Devant la sous-commission des affaires étrangères du Congrès américain chargée de l’Afrique, l’évêque catholique nigérian a témoigné des atrocités commises contre les chrétiens au Nigeria, notamment dans la région du Centre et plus précisément dans l’État de Benue.

Mgr Anagbe a détaillé la persécution des chrétiens, en particulier dans les régions nord et centrale du Nigeria, où il affirme qu’il existe un agenda « visant à réduire et éventuellement éliminer l’identité chrétienne » du pays.

Ce discours a suscité de vives réactions de la part de responsables musulmans du pays, qui ont qualifié le témoignage de l’évêque catholique d’« infondé ».

Le 1er juin, des membres de l’Association nigériane des prêtres diocésains catholiques (NCDPA) du diocèse de Makurdi ont condamné la vague d’attaques ciblées meurtrières, les qualifiant de « persécution systématique des chrétiens » délibérément destinée à déstabiliser et à éprouver leur évêque, Mgr Anagbe.

Lors de l’entretien du 4 juin avec ACI Afrique, Mgr Anagbe a exhorté le peuple de Dieu dans son diocèse à s’accrocher à sa foi malgré l’escalade de la violence et les défis sécuritaires.

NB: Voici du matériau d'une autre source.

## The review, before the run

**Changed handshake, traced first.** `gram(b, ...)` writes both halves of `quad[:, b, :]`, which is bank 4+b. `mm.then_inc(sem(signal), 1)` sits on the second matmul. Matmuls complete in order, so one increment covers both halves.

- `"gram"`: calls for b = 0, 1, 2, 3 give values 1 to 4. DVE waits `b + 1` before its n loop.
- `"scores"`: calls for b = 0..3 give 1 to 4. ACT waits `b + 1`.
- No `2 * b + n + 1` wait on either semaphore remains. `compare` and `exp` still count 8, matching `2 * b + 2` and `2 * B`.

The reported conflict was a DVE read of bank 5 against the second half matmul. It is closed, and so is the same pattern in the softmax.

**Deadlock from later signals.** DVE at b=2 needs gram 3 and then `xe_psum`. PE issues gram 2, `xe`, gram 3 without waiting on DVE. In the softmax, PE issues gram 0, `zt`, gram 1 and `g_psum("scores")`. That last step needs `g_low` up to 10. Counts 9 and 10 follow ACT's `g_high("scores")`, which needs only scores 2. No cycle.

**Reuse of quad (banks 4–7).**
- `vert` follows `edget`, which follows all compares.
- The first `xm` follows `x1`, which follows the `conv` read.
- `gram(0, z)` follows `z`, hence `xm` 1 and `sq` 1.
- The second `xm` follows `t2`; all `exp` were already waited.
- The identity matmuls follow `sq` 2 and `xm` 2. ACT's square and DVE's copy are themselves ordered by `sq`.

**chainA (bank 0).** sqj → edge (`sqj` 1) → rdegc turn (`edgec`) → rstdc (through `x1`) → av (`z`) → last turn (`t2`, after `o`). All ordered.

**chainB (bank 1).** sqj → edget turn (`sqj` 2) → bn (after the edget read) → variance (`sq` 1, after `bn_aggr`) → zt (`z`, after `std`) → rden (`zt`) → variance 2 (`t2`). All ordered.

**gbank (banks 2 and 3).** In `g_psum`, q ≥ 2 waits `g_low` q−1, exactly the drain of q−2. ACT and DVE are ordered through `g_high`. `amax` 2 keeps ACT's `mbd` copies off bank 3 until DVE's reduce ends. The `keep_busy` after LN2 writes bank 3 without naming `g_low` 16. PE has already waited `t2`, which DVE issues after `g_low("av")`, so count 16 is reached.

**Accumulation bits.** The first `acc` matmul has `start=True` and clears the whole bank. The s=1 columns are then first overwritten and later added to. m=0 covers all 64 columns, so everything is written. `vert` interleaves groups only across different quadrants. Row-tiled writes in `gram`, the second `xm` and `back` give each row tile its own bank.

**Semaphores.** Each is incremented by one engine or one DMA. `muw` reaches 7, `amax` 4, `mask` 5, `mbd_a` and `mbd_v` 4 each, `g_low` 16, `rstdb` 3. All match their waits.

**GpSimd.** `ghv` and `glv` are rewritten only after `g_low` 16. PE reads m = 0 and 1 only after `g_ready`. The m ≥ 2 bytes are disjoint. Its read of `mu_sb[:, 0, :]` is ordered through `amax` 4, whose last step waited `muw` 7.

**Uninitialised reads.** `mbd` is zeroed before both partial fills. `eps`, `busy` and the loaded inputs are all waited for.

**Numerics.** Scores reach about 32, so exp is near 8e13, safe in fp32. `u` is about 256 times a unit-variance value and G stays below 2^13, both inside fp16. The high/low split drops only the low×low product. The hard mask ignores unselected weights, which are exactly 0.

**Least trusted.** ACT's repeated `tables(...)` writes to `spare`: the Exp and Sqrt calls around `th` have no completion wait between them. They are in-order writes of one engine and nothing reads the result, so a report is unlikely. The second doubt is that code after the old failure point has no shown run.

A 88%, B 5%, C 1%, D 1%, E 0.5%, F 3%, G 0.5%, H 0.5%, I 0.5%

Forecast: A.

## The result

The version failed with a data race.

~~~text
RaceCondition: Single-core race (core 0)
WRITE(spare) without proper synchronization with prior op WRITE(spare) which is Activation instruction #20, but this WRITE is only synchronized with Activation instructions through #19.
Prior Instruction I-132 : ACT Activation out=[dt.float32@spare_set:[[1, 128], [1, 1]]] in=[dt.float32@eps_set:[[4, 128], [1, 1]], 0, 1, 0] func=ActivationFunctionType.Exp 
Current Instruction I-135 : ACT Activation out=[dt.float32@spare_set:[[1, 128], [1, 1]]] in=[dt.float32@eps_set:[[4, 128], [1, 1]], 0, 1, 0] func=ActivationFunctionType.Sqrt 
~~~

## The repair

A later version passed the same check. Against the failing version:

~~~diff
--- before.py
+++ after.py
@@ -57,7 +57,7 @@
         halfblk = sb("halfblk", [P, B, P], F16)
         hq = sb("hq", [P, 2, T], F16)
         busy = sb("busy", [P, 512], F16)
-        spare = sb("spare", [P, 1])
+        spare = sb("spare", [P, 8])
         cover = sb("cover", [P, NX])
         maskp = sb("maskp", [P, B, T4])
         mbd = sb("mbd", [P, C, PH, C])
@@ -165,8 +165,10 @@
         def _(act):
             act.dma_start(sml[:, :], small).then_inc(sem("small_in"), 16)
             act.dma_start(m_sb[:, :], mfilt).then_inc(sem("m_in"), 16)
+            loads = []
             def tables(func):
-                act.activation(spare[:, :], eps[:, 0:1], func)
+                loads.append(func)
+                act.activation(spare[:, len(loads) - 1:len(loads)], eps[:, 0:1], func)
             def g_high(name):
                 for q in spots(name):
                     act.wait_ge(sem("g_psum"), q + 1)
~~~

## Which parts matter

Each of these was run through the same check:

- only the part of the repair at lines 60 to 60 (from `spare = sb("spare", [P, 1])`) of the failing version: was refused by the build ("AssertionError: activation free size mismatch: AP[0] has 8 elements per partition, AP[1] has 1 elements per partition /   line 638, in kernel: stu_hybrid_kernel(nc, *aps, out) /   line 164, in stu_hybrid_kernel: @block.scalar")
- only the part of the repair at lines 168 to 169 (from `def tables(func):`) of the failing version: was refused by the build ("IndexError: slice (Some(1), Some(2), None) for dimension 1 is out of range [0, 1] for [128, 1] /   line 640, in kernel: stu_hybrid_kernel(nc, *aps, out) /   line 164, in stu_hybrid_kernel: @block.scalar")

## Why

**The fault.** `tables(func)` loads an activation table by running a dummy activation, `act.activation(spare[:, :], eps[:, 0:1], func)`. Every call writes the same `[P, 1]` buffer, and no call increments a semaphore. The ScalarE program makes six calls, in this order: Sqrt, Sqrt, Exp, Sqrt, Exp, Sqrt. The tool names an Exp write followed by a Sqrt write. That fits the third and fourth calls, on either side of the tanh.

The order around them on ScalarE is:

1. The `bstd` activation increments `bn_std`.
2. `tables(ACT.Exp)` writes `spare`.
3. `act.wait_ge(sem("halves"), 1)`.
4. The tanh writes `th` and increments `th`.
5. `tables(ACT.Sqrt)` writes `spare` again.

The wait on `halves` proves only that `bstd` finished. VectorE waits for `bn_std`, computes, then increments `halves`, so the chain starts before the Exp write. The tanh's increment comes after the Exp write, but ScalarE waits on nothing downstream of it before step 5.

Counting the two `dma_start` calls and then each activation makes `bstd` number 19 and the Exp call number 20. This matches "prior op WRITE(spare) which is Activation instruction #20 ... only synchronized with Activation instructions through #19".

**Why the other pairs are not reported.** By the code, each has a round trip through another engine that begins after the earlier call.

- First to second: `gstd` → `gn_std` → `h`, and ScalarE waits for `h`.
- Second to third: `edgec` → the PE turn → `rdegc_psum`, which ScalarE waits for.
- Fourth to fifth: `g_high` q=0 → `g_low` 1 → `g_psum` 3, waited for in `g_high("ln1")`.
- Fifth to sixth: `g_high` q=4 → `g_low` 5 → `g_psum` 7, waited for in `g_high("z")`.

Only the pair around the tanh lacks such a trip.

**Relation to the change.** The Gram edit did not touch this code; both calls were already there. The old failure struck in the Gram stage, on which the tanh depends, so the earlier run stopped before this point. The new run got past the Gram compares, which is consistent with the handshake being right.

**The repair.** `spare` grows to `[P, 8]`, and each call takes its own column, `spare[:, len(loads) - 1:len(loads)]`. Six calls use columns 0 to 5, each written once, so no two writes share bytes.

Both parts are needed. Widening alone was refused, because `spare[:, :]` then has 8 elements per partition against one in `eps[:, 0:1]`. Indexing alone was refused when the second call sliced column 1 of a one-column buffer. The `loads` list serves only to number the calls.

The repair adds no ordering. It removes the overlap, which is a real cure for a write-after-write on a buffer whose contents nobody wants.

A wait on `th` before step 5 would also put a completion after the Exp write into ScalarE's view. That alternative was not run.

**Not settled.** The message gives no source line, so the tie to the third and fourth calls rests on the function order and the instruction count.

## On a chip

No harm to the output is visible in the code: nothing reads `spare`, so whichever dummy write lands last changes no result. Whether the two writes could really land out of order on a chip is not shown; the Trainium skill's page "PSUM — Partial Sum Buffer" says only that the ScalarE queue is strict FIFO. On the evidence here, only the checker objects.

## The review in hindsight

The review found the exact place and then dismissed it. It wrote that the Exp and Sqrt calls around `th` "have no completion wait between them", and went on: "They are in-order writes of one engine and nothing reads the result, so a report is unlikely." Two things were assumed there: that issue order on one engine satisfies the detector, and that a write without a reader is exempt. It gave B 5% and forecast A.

« Notre foi ne doit pas faiblir. Si elle faiblit, en qui mettrons-nous notre confiance ? Nous devons faire confiance à Dieu. Notre foi en Lui ne nous décevra jamais », a-t-il déclaré.

Mgr Anagbe a ajouté : « Dieu peut transformer même les cœurs les plus endurcis. Ceux qui mourront, mourront. Ceux qui survivront raconteront l’histoire. »

« Nous continuerons à prier et à demander à Dieu de nous guider. Dieu est la source de toute civilisation. Il ne nous décevra jamais », a conclu le chef de l’Église catholique à ACI Afrique.